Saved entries
- - - - -
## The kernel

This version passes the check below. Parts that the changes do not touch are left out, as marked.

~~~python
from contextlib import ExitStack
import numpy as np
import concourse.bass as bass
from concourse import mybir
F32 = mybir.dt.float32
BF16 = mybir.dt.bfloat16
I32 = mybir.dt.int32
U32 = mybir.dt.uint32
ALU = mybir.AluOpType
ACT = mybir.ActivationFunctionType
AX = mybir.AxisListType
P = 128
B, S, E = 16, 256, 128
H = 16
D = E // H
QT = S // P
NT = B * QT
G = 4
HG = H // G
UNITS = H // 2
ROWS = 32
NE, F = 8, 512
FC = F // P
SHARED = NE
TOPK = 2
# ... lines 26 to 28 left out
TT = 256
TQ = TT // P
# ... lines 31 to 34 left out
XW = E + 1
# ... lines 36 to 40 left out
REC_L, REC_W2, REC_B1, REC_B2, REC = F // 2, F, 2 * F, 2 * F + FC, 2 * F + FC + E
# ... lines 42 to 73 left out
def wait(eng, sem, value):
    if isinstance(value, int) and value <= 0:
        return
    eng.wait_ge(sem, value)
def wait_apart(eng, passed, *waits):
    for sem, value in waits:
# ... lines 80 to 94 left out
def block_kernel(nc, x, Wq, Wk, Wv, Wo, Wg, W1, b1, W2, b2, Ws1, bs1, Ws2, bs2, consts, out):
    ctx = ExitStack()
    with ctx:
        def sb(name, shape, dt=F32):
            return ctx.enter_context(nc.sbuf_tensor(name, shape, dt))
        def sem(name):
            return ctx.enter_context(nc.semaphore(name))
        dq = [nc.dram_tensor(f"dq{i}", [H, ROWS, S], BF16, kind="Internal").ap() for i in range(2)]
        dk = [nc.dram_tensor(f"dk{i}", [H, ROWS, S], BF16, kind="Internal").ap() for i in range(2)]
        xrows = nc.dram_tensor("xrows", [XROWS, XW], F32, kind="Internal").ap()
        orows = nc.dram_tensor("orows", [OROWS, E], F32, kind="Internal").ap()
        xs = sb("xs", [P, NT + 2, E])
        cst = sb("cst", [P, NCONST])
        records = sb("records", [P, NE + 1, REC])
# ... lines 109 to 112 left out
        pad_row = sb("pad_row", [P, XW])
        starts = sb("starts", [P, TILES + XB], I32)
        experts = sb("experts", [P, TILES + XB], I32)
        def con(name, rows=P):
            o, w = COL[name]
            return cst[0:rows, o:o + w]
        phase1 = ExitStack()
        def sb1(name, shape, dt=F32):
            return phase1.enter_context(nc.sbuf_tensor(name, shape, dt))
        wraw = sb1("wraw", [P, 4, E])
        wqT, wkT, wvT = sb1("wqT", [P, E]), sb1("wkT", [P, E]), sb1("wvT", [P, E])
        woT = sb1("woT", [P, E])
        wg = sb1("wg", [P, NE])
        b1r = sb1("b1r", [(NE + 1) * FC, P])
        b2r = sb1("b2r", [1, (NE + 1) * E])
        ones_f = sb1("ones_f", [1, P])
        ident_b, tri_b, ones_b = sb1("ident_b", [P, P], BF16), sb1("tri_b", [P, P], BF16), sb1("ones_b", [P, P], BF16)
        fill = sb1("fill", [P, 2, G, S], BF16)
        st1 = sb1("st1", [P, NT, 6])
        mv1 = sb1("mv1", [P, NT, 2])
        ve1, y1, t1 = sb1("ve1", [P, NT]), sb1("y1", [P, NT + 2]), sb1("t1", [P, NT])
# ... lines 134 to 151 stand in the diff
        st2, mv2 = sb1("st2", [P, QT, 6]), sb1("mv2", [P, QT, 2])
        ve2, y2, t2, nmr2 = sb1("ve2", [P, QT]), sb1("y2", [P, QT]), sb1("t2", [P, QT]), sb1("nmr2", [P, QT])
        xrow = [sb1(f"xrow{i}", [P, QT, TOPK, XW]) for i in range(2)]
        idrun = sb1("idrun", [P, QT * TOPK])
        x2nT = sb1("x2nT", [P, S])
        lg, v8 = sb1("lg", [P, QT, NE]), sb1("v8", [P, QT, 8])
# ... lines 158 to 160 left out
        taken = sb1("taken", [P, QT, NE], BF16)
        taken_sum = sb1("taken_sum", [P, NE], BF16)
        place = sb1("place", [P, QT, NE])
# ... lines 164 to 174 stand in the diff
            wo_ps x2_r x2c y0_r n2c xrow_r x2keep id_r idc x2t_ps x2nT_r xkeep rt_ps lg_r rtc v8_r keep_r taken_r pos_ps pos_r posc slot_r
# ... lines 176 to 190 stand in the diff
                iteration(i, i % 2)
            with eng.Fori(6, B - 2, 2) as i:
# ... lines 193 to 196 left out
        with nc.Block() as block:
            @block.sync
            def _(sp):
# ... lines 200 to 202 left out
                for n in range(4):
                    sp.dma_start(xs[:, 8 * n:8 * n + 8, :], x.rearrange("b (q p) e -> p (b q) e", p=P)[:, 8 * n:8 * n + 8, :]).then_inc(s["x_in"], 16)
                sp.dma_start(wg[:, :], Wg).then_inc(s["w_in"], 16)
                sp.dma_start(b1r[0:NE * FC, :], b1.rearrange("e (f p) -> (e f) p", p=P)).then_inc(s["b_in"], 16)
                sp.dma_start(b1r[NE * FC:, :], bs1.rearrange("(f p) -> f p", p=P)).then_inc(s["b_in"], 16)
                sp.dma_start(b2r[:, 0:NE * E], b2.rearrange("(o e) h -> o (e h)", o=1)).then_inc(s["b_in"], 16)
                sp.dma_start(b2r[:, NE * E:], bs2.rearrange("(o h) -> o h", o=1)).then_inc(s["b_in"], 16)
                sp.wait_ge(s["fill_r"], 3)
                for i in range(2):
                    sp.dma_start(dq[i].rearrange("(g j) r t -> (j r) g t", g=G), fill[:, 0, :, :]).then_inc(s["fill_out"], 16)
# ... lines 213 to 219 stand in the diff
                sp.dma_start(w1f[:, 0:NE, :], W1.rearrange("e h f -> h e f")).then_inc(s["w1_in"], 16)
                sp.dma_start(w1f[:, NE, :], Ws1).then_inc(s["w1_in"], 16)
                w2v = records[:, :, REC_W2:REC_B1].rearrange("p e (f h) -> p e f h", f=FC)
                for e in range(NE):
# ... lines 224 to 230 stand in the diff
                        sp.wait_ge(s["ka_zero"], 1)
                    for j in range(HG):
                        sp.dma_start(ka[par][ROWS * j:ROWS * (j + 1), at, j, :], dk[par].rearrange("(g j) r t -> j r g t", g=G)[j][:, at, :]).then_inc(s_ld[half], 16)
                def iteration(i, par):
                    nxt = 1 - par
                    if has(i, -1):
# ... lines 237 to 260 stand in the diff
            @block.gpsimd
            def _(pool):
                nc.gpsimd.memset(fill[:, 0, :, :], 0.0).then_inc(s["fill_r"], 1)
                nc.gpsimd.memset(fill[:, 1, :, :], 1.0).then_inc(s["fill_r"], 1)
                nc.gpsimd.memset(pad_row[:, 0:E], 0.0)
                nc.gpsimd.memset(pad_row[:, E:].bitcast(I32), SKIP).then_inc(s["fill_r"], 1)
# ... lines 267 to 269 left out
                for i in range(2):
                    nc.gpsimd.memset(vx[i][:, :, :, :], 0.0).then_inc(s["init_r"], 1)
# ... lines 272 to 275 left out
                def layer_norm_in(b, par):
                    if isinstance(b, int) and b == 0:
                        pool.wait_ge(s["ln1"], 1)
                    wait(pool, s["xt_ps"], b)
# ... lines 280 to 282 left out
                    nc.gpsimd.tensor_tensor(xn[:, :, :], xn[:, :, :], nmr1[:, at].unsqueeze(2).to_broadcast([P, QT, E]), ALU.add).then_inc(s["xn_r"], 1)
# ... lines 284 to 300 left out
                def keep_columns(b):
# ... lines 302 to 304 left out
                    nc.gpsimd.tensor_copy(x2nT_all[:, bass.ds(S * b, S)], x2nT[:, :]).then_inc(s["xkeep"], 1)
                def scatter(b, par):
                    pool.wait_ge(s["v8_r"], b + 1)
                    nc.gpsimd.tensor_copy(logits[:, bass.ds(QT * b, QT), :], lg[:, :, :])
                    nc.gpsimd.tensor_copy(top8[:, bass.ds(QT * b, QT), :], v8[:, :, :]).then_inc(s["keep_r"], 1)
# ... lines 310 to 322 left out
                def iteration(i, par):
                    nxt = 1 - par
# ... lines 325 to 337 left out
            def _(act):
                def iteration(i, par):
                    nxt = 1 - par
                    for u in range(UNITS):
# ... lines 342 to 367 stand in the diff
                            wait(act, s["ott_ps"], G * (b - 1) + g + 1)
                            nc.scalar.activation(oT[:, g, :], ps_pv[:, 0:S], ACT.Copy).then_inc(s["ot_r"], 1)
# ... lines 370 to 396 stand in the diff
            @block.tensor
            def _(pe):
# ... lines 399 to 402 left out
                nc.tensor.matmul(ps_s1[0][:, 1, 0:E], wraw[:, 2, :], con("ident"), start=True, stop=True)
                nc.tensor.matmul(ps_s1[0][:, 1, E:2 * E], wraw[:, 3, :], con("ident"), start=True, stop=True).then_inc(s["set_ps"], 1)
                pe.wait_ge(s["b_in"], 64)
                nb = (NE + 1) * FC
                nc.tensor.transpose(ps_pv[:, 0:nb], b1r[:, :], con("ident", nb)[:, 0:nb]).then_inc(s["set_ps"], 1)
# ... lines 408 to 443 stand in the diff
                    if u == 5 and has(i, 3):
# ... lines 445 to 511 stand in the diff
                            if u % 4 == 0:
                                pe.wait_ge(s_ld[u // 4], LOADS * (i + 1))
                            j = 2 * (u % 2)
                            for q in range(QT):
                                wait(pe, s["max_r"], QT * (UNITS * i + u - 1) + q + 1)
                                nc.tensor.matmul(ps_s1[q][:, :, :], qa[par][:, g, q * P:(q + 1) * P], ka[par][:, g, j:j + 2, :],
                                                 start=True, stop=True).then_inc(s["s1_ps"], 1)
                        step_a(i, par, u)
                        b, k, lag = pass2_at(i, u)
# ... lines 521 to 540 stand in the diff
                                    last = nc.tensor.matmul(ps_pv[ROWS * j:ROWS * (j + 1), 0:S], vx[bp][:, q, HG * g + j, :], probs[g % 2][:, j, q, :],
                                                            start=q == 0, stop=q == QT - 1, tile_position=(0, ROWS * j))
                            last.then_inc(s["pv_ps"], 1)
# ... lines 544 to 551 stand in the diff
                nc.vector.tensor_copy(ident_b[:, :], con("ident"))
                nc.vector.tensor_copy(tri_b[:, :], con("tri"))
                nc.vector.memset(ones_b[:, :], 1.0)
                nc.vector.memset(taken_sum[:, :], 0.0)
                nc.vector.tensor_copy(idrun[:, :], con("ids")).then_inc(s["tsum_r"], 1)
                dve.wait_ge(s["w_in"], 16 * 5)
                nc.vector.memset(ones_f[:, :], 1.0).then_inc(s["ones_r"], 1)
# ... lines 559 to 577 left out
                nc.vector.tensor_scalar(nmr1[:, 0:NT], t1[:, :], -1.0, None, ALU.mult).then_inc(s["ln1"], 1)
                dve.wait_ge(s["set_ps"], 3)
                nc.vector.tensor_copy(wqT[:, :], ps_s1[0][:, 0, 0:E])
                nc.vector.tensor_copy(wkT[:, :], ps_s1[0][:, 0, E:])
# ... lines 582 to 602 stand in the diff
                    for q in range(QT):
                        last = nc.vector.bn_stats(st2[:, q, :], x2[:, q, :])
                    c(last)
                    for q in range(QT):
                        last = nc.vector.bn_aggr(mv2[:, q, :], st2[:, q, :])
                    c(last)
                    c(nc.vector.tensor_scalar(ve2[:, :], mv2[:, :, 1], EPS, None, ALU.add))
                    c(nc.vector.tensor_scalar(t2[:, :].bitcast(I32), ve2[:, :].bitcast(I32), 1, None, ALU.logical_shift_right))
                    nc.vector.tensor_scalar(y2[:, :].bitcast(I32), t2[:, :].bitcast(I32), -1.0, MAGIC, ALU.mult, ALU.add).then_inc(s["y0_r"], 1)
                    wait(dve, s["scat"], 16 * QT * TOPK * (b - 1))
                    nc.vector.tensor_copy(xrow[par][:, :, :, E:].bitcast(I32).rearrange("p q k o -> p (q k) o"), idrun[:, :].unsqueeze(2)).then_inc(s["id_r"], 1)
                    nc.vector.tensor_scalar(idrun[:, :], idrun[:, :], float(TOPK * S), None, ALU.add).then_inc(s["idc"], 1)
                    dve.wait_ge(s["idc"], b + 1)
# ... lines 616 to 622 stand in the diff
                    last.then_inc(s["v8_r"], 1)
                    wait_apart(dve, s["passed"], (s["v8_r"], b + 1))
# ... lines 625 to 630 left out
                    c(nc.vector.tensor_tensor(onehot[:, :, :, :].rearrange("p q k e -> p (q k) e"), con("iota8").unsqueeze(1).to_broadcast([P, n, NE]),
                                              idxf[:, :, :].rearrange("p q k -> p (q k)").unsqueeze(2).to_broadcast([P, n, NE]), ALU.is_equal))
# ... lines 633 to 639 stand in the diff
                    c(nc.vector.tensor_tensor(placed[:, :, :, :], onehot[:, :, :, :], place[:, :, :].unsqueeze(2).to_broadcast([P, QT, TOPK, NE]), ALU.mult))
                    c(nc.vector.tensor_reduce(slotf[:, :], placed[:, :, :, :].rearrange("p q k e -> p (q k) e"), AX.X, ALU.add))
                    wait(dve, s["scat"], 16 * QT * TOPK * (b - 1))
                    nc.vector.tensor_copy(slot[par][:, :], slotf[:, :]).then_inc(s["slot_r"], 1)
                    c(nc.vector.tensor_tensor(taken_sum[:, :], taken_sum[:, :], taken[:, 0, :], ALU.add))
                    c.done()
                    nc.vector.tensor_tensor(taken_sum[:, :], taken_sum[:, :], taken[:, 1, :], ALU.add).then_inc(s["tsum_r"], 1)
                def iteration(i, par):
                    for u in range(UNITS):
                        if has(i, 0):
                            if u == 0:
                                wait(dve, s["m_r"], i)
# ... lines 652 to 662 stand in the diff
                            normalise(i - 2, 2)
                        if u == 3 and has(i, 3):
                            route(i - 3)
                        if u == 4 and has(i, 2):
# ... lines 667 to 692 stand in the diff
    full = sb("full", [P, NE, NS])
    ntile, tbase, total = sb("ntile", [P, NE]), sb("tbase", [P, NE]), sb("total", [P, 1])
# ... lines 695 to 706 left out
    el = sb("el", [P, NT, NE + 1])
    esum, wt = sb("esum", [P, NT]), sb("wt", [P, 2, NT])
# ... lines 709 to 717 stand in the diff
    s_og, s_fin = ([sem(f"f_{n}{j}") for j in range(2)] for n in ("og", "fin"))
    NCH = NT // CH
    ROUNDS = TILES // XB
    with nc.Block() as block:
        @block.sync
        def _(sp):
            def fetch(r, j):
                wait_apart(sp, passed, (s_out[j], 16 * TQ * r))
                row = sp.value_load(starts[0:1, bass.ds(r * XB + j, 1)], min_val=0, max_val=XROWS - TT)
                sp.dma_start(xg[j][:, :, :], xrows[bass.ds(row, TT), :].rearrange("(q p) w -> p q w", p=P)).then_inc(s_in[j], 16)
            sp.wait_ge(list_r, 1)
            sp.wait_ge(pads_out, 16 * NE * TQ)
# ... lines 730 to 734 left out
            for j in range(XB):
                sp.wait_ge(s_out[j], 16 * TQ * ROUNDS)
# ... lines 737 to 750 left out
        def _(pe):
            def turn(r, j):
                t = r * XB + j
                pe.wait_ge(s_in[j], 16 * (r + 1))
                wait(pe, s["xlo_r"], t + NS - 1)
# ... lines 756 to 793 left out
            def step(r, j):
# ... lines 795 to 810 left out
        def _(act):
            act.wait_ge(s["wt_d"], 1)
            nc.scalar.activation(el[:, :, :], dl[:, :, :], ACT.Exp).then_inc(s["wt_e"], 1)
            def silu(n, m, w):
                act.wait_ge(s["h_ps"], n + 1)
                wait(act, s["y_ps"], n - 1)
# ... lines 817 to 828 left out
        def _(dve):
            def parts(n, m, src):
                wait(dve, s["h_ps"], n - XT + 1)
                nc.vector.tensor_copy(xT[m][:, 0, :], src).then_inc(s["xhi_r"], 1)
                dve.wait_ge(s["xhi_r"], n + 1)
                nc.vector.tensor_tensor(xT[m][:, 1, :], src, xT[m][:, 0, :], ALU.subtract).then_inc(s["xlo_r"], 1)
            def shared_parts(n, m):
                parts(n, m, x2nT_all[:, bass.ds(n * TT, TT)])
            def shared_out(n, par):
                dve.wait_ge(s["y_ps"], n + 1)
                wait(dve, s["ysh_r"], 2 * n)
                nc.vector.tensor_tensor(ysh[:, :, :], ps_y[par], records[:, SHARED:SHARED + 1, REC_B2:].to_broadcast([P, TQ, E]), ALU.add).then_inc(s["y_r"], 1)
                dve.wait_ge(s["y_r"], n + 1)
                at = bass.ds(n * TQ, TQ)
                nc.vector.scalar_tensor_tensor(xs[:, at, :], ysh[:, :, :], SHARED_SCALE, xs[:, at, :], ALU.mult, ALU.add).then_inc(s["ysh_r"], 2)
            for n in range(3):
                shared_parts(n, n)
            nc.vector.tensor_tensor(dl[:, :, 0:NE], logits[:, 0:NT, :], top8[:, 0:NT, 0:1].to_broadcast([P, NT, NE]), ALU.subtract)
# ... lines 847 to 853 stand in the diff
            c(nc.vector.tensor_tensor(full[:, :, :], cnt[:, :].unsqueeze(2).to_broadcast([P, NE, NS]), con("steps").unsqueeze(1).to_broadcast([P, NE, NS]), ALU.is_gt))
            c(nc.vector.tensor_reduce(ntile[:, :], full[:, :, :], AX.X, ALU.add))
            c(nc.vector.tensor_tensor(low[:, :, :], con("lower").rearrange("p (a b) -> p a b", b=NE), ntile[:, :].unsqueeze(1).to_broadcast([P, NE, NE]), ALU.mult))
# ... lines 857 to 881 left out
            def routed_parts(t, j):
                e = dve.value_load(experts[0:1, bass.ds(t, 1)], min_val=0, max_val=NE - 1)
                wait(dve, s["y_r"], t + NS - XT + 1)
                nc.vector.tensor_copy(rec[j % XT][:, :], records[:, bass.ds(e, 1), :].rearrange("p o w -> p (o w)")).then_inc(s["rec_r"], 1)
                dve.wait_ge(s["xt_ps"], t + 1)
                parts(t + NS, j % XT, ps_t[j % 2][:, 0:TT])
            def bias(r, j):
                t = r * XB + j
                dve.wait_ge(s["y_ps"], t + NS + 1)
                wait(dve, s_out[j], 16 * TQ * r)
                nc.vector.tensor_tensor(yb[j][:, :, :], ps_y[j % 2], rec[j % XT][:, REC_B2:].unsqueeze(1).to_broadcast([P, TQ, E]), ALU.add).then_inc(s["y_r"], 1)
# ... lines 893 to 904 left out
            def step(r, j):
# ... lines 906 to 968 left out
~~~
- - - - -
▸ What you have to do
Return exactly what appears above, from the first line of the entries to the line with "# ... lines 42 to 73 left out", inclusive.

▸ Solution below
## The kernel

This version passes the check below. Parts that the changes do not touch are left out, as marked.

~~~python
from contextlib import ExitStack
import numpy as np
import concourse.bass as bass
from concourse import mybir
F32 = mybir.dt.float32
BF16 = mybir.dt.bfloat16
I32 = mybir.dt.int32
U32 = mybir.dt.uint32
ALU = mybir.AluOpType
ACT = mybir.ActivationFunctionType
AX = mybir.AxisListType
P = 128
B, S, E = 16, 256, 128
H = 16
D = E // H
QT = S // P
NT = B * QT
G = 4
HG = H // G
UNITS = H // 2
ROWS = 32
NE, F = 8, 512
FC = F // P
SHARED = NE
TOPK = 2
# ... lines 26 to 28 left out
TT = 256
TQ = TT // P
# ... lines 31 to 34 left out
XW = E + 1
# ... lines 36 to 40 left out
REC_L, REC_W2, REC_B1, REC_B2, REC = F // 2, F, 2 * F, 2 * F + FC, 2 * F + FC + E
# ... lines 42 to 73 left out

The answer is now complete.